I was so dependent on the person I was with. They would keep me going because I couldn’t do it on my own. Savior is actually the appropriate word.

Make me come alive
Come on turn me on
Touch me, save my life
Come on and turn me on
I’m too young to die
Come on and turn me on

Being with someone was my reason for living. It was proof that I was worth something. I constantly needed male approval. Without it I hated myself. Who was I if I couldn’t find someone to love me? I wasn’t going to love myself.

You’ve got my life in the palm of your hands
Come and save me now
I know you can, I know you can

These guys were chosen to save my life. They didn’t know it at first but they decided for me if I was going to live or die that day. They defined me so they could easily break me apart.

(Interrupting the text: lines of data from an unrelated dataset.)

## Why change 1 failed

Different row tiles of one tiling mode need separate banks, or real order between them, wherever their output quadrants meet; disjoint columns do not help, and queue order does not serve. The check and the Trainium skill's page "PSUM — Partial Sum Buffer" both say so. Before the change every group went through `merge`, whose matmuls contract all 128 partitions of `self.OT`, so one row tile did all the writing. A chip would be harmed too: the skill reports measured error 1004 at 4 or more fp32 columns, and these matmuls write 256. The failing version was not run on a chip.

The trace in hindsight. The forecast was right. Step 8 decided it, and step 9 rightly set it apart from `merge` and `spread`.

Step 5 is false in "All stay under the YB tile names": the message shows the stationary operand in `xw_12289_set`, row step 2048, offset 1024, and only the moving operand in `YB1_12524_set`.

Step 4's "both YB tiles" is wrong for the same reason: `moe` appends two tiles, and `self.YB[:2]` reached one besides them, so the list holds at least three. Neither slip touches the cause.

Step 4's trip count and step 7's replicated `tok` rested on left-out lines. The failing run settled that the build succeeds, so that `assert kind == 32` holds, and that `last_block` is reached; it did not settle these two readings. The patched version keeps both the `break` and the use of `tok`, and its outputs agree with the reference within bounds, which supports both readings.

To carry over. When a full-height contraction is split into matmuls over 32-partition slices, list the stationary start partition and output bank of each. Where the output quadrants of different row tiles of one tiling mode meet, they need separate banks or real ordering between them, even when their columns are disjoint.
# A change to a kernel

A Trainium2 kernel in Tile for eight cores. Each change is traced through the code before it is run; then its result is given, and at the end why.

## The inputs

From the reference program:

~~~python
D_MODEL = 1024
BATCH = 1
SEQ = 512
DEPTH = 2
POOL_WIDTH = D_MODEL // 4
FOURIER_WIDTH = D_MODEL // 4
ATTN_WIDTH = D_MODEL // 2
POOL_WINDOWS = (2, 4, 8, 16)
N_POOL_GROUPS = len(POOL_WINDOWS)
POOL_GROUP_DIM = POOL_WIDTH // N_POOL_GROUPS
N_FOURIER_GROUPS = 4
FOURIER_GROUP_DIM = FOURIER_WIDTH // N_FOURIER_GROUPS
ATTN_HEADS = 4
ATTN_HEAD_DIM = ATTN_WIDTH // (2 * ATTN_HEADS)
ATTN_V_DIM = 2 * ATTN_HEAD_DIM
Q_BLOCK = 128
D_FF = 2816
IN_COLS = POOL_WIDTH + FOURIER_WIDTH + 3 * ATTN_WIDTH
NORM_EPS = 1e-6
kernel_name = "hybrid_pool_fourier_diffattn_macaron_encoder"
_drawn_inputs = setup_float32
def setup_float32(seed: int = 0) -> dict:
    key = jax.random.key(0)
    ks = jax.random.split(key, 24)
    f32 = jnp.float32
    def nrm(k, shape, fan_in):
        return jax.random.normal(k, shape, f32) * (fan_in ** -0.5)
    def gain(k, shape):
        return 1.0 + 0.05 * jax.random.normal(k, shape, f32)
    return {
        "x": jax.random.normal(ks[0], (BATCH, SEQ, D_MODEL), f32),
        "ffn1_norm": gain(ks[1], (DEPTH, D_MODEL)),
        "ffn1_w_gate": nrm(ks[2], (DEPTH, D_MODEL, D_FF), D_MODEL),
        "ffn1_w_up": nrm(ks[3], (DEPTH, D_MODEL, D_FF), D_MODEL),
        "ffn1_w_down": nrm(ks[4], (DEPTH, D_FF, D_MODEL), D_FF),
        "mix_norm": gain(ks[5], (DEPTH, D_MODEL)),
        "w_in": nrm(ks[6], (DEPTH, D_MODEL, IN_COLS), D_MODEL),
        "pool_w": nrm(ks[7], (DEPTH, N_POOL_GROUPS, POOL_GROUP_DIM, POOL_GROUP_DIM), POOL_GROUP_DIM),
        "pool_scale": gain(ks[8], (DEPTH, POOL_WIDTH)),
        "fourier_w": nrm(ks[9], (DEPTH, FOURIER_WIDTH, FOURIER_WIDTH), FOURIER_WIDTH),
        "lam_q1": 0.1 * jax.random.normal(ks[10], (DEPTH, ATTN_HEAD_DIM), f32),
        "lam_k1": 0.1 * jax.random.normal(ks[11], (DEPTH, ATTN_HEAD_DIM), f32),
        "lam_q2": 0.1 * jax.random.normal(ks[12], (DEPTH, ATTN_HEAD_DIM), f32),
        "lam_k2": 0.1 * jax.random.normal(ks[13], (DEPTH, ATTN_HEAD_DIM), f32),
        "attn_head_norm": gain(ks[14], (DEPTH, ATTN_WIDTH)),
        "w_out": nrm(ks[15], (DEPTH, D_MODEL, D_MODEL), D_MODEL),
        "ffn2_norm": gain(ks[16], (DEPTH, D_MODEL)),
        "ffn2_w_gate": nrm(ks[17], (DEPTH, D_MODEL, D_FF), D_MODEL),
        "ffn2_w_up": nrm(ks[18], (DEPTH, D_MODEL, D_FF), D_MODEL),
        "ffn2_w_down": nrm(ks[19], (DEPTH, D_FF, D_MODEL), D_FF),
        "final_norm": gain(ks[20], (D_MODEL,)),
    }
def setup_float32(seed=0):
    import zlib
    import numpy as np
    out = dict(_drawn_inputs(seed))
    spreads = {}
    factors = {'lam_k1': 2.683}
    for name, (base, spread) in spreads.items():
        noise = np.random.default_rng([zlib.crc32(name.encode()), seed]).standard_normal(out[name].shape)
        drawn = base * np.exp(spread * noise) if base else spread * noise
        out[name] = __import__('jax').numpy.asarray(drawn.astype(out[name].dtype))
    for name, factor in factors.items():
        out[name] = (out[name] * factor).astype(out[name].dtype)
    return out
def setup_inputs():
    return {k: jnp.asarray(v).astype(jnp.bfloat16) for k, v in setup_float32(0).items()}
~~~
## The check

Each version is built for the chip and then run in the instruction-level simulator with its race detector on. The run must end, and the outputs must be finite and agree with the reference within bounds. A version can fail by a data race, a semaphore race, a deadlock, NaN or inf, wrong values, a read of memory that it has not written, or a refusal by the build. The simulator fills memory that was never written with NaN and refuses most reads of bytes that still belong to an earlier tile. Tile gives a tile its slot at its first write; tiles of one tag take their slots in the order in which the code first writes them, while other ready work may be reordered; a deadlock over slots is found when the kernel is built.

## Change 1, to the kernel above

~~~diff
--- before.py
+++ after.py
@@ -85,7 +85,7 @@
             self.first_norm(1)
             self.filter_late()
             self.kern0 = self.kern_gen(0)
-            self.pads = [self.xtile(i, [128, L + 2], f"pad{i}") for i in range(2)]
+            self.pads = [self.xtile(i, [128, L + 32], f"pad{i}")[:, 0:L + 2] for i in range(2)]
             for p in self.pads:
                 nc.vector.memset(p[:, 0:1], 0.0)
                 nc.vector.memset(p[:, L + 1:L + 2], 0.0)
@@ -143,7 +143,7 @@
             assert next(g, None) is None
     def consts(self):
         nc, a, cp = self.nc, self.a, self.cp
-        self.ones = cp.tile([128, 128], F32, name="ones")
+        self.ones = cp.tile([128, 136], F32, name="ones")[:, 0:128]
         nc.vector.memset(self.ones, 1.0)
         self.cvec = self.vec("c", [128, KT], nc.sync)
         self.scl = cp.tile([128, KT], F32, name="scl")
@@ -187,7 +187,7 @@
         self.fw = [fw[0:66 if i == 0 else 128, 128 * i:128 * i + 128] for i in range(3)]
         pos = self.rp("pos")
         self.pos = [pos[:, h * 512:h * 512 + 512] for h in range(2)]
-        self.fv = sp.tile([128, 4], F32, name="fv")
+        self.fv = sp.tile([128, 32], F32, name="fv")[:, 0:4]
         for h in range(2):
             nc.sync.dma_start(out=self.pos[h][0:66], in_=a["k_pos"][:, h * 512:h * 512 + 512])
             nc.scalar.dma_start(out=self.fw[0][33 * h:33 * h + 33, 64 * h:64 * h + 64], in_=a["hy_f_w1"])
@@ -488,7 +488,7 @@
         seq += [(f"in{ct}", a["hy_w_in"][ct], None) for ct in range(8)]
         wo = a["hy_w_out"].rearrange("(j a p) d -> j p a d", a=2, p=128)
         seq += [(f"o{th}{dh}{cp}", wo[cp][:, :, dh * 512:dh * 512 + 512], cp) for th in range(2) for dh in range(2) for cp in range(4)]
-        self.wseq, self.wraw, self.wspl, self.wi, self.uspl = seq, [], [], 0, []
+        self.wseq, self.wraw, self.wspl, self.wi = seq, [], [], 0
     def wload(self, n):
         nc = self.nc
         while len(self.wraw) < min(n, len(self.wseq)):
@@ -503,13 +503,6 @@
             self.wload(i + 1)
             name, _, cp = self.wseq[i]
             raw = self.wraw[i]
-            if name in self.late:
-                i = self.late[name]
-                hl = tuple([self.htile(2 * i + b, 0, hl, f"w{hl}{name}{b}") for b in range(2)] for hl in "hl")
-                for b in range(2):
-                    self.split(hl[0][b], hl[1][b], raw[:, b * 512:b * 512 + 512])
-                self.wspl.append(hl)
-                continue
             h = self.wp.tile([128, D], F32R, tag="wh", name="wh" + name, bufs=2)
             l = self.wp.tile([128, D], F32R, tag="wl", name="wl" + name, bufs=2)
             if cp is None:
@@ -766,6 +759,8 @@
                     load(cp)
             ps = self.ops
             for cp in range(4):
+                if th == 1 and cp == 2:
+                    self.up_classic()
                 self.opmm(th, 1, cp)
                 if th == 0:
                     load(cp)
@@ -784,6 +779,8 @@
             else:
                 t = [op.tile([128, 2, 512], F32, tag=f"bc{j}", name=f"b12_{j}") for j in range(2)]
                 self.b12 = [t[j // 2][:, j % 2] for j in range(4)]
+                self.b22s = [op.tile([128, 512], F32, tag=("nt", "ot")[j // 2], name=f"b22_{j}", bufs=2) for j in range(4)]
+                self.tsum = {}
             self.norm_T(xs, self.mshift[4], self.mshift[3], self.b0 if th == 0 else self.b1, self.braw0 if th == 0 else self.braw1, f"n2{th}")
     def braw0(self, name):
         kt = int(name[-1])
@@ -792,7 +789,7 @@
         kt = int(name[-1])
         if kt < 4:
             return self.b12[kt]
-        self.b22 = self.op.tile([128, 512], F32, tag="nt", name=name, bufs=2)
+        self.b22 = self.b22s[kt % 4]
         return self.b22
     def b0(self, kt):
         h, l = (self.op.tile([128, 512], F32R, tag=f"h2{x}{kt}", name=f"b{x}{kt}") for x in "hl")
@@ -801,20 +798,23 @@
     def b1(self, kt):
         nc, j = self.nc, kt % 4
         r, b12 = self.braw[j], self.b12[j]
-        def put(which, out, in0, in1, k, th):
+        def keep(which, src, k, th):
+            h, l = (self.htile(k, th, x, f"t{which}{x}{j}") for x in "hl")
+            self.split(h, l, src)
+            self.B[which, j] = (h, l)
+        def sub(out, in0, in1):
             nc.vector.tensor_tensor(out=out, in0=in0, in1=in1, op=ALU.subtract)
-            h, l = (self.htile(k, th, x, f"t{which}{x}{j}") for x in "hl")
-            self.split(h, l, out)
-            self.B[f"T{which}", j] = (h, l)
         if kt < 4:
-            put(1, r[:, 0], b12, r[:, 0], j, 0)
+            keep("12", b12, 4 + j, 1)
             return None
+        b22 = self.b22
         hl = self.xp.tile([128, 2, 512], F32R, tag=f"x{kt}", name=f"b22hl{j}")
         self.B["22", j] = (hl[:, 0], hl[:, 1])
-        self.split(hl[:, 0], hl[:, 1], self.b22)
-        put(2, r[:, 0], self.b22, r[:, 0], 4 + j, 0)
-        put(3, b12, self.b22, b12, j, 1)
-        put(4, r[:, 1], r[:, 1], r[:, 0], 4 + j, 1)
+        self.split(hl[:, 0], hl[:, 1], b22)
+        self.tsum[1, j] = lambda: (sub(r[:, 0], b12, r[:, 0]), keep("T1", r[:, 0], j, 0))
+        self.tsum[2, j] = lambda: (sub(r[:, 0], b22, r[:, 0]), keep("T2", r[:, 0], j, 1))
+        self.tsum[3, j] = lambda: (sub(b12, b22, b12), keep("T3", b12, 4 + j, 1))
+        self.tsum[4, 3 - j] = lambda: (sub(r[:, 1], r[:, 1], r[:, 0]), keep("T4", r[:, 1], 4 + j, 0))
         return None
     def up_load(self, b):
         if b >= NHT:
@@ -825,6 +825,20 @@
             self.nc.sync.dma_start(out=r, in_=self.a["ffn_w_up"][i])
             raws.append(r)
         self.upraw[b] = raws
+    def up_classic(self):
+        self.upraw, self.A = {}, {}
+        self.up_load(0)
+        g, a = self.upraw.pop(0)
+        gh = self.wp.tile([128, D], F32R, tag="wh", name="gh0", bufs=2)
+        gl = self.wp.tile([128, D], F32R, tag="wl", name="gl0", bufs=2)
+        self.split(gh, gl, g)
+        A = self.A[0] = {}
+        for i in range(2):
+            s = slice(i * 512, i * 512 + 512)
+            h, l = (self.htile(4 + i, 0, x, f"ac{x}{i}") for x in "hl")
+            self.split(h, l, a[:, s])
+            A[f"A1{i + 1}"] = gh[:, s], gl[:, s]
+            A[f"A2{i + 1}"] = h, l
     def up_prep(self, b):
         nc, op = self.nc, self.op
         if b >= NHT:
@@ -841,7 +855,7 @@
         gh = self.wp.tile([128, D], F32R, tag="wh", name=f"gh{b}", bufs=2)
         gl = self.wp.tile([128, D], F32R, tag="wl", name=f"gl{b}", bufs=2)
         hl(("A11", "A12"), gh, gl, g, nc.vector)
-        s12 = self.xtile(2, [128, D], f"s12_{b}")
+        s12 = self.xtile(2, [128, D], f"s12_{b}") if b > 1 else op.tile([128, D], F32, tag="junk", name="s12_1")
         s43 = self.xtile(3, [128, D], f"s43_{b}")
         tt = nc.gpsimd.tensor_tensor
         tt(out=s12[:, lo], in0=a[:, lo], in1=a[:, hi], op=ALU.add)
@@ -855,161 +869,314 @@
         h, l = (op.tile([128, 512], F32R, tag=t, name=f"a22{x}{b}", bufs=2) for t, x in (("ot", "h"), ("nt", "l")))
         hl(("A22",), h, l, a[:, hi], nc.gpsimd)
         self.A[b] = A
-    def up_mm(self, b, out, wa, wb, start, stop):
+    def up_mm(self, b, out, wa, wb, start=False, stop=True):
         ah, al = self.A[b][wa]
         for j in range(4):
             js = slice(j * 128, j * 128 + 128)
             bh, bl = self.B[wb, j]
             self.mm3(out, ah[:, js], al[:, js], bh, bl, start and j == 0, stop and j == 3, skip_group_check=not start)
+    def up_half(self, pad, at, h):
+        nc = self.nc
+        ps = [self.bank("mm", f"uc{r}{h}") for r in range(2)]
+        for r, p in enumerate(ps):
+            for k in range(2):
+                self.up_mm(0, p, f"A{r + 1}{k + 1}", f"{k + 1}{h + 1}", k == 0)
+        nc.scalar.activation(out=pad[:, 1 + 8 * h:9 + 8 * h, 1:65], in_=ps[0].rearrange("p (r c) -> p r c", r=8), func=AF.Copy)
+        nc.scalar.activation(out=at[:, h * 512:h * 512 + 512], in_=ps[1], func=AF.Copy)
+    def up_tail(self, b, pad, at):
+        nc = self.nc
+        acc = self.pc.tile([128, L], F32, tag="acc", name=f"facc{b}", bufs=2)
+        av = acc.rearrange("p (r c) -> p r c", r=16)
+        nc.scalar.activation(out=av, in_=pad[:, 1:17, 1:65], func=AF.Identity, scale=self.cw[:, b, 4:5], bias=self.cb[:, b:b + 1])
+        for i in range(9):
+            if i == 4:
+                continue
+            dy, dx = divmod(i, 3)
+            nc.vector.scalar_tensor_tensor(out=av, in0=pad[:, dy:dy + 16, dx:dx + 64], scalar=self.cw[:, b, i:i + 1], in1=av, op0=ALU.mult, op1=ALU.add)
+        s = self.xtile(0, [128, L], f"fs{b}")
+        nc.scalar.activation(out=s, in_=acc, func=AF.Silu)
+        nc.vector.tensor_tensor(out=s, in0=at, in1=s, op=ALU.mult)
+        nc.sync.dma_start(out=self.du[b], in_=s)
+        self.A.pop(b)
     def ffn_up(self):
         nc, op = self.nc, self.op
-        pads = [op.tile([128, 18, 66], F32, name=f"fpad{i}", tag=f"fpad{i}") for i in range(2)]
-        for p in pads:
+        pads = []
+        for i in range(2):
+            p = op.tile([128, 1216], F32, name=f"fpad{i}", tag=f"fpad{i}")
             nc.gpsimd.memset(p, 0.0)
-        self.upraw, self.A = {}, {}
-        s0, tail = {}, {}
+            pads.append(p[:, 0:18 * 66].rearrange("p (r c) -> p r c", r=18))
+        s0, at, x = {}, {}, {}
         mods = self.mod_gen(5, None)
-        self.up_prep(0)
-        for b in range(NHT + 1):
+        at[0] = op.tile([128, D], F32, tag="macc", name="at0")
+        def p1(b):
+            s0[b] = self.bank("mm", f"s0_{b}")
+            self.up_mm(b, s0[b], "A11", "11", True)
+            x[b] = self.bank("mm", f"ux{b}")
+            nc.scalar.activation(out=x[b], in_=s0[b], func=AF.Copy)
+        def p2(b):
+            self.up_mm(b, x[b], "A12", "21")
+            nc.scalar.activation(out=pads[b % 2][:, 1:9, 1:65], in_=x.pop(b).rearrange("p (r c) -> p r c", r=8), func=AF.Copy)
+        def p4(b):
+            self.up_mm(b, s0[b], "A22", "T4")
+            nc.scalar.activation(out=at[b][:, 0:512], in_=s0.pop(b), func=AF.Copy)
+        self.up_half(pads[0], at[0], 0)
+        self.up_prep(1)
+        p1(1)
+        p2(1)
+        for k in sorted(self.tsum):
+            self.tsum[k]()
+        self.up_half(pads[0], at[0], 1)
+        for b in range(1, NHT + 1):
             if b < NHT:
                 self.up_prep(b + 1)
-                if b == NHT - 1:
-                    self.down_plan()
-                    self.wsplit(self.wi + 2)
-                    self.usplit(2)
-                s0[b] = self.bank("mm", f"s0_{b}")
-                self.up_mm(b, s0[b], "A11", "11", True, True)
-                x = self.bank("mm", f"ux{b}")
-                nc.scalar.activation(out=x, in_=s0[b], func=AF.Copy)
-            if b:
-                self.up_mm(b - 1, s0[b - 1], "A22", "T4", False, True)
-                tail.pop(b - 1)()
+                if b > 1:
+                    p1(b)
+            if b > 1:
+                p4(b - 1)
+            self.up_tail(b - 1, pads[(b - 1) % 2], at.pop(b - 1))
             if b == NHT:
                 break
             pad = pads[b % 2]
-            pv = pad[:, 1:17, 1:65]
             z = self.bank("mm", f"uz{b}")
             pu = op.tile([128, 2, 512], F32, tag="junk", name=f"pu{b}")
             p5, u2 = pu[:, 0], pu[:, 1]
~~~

I’ve found myself thinking over the years about how amazing music is at saying what I haven’t been able to. Despite this I’ve found it upsetting that I have still experienced a lack of understanding.

I know people are listening to this song for example and thinking, “Yeah! Save my life!!!! Whoo!!”, not realizing how real that is for some people and they wouldn’t,  especially not given the dance beat. Music provides a 2 or 3 minute snapshot of something about life. Once the song is over so is the experience but for some of us we can’t shut it off, it doesn’t end, it keeps going.

I don’t know if I explained myself well but I’m sure you can see what I’m getting at.

Thought #12: I’m Still Here

Thought: I found myself wondering yesterday HOW THE HELL AM I STILL ALIVE?!?!?!?! I had just got onto the school property of where I work and just  being in that place where little people are I started thinking about the crap I’d done to my body. Some of it could have killed me either on purpose or by accident….whatever an accident was back then. I’m not complaining about being alive I’m just surprised. I didn’t have plans past 18 so I’m making it up as I go and I have plans now.